(Recorded data)
====

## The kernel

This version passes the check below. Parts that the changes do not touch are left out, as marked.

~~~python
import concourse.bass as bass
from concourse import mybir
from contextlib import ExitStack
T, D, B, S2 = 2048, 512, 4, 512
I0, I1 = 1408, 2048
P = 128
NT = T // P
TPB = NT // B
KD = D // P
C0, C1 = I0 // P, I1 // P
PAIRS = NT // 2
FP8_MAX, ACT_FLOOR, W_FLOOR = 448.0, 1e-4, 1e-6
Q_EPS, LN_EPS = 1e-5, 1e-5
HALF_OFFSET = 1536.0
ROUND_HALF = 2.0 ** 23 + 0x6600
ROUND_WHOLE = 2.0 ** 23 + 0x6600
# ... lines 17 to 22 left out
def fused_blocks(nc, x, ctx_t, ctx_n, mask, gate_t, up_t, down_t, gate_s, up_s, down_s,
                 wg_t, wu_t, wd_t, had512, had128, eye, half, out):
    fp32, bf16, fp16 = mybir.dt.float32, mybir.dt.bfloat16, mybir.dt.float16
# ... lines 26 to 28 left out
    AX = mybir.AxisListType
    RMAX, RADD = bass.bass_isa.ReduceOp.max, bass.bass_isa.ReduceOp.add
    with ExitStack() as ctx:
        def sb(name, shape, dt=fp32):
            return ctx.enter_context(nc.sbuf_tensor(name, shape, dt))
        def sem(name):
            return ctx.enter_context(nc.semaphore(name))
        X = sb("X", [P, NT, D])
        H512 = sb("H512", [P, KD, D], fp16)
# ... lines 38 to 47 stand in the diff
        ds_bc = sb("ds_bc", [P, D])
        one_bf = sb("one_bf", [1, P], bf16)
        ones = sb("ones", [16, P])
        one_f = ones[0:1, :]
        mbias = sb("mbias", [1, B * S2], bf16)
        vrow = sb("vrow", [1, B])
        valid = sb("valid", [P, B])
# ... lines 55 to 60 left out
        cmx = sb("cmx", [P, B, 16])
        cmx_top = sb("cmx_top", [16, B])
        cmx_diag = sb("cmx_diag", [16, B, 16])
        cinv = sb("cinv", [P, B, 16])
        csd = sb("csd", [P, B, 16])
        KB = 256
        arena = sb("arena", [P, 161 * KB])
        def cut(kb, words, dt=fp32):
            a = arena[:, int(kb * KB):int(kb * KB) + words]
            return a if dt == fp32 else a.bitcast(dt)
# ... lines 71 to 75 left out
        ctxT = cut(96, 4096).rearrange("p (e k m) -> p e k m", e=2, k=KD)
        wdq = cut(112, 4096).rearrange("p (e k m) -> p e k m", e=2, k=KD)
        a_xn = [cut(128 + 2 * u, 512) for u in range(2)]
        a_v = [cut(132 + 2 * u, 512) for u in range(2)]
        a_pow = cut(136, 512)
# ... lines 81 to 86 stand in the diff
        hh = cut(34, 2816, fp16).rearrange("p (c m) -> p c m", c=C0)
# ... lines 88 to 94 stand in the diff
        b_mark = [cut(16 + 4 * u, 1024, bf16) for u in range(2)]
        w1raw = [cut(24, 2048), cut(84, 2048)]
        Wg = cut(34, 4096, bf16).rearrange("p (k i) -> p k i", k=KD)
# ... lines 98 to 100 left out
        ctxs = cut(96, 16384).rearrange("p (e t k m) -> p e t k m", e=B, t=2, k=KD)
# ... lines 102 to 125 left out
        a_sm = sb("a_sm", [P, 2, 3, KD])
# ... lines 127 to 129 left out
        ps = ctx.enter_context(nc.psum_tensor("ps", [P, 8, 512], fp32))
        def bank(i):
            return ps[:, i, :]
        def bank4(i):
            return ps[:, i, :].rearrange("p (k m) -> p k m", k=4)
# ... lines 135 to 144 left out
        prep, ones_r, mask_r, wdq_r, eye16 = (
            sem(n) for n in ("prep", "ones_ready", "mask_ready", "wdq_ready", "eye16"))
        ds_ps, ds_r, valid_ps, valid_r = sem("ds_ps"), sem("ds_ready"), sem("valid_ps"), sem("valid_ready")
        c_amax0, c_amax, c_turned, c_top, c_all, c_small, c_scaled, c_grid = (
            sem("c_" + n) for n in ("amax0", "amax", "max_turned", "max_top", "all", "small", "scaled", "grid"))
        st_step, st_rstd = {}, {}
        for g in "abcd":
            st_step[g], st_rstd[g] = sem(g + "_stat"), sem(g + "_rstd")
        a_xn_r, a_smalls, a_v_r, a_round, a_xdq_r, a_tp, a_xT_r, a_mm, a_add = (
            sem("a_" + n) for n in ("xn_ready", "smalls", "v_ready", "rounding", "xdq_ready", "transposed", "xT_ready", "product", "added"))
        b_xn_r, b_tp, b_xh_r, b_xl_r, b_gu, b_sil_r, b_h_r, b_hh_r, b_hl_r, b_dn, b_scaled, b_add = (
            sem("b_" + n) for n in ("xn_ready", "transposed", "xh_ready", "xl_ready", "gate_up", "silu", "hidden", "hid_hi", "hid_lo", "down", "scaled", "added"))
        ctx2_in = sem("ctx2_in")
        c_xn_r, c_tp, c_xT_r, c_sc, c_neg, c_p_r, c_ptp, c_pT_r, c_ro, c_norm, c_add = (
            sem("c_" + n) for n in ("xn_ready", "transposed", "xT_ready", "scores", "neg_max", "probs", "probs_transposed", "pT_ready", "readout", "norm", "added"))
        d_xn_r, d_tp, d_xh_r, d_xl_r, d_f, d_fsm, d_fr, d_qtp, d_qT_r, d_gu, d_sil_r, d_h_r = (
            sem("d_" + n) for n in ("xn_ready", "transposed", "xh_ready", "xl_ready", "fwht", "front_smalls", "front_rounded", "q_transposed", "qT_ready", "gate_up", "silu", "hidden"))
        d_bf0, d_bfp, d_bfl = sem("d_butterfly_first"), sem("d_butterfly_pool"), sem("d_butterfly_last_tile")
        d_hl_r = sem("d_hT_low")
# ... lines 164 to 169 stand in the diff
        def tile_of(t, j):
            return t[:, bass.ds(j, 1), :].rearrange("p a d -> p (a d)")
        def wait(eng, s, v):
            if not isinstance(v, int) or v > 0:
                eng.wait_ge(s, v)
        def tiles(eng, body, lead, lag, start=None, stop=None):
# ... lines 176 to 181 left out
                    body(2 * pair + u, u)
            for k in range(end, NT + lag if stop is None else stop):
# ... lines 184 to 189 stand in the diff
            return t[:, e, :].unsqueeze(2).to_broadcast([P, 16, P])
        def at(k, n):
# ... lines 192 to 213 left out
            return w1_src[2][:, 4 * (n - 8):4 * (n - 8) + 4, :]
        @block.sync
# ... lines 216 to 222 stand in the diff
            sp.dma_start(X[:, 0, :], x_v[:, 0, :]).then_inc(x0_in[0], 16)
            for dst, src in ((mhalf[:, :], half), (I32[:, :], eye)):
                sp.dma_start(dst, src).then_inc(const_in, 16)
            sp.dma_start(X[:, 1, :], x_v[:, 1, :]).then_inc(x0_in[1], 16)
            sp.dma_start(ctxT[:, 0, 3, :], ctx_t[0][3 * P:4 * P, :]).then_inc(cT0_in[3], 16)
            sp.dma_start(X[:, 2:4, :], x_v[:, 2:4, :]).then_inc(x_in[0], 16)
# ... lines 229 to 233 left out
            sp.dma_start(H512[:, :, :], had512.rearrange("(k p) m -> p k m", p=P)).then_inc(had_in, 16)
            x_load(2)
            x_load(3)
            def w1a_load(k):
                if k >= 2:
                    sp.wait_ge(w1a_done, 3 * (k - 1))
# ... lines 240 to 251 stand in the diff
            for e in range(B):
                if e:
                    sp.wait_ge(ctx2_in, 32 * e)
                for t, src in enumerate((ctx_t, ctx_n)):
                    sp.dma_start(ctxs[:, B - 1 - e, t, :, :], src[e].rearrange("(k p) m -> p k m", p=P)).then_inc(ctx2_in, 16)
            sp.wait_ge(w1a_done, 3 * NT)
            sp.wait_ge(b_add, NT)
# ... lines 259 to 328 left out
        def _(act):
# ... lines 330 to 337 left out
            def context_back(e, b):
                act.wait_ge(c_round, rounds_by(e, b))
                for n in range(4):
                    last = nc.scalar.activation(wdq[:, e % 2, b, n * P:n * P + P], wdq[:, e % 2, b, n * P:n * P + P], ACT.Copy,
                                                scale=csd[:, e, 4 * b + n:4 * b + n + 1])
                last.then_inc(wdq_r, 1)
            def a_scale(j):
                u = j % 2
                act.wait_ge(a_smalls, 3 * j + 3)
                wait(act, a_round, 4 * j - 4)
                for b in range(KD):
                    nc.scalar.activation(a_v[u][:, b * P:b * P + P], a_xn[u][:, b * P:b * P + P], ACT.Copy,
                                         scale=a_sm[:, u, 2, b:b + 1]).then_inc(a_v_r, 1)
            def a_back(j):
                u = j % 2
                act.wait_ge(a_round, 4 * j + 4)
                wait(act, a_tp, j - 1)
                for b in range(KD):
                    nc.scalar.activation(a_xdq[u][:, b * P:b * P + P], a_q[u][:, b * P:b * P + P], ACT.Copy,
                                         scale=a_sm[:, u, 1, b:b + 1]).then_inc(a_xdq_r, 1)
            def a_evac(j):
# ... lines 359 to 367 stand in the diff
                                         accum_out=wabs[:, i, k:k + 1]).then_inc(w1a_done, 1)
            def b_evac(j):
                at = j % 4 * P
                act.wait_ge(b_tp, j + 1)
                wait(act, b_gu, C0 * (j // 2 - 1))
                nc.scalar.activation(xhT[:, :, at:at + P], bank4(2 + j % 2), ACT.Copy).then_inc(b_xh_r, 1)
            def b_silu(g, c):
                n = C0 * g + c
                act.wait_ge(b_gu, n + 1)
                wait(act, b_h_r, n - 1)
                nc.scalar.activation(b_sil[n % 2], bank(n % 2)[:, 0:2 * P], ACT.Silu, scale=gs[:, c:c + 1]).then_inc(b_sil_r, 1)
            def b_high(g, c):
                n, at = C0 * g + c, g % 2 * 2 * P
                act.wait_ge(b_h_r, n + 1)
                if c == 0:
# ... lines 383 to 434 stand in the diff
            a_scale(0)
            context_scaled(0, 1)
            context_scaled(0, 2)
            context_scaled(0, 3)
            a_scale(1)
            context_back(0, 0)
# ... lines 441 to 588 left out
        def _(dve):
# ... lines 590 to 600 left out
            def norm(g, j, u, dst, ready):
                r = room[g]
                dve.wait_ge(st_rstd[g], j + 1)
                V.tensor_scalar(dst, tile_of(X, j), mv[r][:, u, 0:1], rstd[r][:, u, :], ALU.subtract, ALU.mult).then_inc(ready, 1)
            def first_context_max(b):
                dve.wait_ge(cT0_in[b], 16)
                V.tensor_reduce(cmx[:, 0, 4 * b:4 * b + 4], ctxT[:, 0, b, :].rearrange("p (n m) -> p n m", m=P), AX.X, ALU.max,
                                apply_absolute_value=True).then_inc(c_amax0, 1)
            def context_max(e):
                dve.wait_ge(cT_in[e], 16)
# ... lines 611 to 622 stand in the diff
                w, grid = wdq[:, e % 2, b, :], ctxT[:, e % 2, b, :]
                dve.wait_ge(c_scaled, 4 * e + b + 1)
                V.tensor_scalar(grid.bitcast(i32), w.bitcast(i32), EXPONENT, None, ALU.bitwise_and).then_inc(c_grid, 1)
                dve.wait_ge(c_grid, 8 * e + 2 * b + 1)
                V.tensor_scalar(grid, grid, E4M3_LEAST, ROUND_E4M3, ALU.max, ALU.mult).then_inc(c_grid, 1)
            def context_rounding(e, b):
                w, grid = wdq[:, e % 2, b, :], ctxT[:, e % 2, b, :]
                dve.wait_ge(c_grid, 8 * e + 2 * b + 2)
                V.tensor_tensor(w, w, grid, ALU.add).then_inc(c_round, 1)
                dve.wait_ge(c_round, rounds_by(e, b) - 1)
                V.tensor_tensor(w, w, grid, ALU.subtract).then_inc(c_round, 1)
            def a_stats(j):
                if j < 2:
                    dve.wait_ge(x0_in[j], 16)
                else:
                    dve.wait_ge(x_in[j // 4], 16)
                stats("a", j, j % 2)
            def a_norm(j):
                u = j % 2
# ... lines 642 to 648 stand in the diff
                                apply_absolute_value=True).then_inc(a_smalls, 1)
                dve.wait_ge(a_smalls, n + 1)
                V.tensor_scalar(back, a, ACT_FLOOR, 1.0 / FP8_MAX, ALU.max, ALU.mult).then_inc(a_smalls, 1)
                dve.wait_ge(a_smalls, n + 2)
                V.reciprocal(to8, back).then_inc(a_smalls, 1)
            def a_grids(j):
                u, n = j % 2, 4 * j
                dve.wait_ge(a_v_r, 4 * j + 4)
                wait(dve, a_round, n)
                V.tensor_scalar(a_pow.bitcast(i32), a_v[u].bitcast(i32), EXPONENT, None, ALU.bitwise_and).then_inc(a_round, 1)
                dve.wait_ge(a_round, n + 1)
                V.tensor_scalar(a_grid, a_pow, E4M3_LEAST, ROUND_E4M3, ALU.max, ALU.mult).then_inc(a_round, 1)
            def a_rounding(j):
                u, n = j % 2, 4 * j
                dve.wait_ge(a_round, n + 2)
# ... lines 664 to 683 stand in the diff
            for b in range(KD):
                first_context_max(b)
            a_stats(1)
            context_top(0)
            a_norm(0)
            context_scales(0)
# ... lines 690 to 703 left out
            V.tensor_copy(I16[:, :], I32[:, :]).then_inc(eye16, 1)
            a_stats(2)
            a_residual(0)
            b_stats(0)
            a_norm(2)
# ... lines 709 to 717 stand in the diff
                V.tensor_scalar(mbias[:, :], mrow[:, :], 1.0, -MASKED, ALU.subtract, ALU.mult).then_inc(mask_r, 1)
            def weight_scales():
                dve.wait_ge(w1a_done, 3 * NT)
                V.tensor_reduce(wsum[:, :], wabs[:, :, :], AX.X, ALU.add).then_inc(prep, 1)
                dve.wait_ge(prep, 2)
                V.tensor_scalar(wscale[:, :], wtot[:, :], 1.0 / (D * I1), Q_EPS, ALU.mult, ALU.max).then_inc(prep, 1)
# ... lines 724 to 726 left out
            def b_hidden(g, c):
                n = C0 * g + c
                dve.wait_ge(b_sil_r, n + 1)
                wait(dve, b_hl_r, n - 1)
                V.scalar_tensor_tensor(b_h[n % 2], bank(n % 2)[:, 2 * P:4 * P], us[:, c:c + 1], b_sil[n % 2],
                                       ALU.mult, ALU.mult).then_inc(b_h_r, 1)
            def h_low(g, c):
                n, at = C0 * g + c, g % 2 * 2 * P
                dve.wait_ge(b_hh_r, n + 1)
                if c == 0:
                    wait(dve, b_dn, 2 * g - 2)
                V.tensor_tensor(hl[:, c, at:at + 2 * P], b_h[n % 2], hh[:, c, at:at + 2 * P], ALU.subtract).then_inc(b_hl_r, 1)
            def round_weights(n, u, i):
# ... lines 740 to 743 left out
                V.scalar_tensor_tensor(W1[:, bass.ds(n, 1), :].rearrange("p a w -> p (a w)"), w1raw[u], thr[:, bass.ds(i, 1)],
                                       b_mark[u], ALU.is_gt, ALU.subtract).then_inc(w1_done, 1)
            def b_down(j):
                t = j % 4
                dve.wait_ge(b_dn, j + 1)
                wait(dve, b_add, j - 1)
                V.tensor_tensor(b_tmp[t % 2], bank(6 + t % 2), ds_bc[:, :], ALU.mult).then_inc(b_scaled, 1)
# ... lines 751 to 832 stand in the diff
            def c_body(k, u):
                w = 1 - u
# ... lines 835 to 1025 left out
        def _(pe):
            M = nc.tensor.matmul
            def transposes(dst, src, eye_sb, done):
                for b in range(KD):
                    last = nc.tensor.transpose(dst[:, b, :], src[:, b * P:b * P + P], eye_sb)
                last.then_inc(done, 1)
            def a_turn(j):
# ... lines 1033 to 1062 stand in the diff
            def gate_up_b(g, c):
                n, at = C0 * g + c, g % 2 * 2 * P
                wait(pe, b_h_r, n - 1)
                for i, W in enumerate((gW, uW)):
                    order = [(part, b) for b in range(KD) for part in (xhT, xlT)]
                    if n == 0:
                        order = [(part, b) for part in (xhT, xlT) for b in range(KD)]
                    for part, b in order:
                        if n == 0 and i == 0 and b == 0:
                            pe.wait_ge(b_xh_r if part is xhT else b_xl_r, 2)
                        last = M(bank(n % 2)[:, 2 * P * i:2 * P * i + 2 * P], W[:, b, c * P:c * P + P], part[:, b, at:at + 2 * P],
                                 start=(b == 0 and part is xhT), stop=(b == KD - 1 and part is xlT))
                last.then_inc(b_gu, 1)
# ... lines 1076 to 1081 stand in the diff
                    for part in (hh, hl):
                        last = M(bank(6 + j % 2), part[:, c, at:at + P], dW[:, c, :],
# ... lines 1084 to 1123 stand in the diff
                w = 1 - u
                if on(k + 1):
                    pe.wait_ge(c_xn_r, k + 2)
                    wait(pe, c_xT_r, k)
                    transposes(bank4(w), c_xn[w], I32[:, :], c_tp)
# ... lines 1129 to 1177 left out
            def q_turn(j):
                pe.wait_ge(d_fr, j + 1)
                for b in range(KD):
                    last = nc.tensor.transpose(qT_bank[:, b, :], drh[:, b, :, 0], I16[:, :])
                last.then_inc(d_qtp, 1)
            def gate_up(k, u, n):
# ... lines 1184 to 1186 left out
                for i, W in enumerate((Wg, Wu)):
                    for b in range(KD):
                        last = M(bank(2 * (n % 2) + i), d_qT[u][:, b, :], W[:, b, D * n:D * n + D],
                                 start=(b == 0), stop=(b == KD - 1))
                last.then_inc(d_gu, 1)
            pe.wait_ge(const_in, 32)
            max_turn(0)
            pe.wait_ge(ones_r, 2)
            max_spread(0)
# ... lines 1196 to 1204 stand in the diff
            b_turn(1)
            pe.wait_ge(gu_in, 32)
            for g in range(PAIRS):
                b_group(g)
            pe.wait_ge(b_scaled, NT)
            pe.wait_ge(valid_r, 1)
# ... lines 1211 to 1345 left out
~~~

====

# What is needed:
Look above for the line holding "nc.scalar.activation(a_v[u][:, b *". Print it and every line after it, exactly, through the line holding "scale=a_sm[:, u, 1, b:b".

# Response for this exercise:
                    nc.scalar.activation(a_v[u][:, b * P:b * P + P], a_xn[u][:, b * P:b * P + P], ACT.Copy,
                                         scale=a_sm[:, u, 2, b:b + 1]).then_inc(a_v_r, 1)
            def a_back(j):
                u = j % 2
                act.wait_ge(a_round, 4 * j + 4)
                wait(act, a_tp, j - 1)
                for b in range(KD):
                    nc.scalar.activation(a_xdq[u][:, b * P:b * P + P], a_q[u][:, b * P:b * P + P], ACT.Copy,
                                         scale=a_sm[:, u, 1, b:b + 1]).then_inc(a_xdq_r, 1)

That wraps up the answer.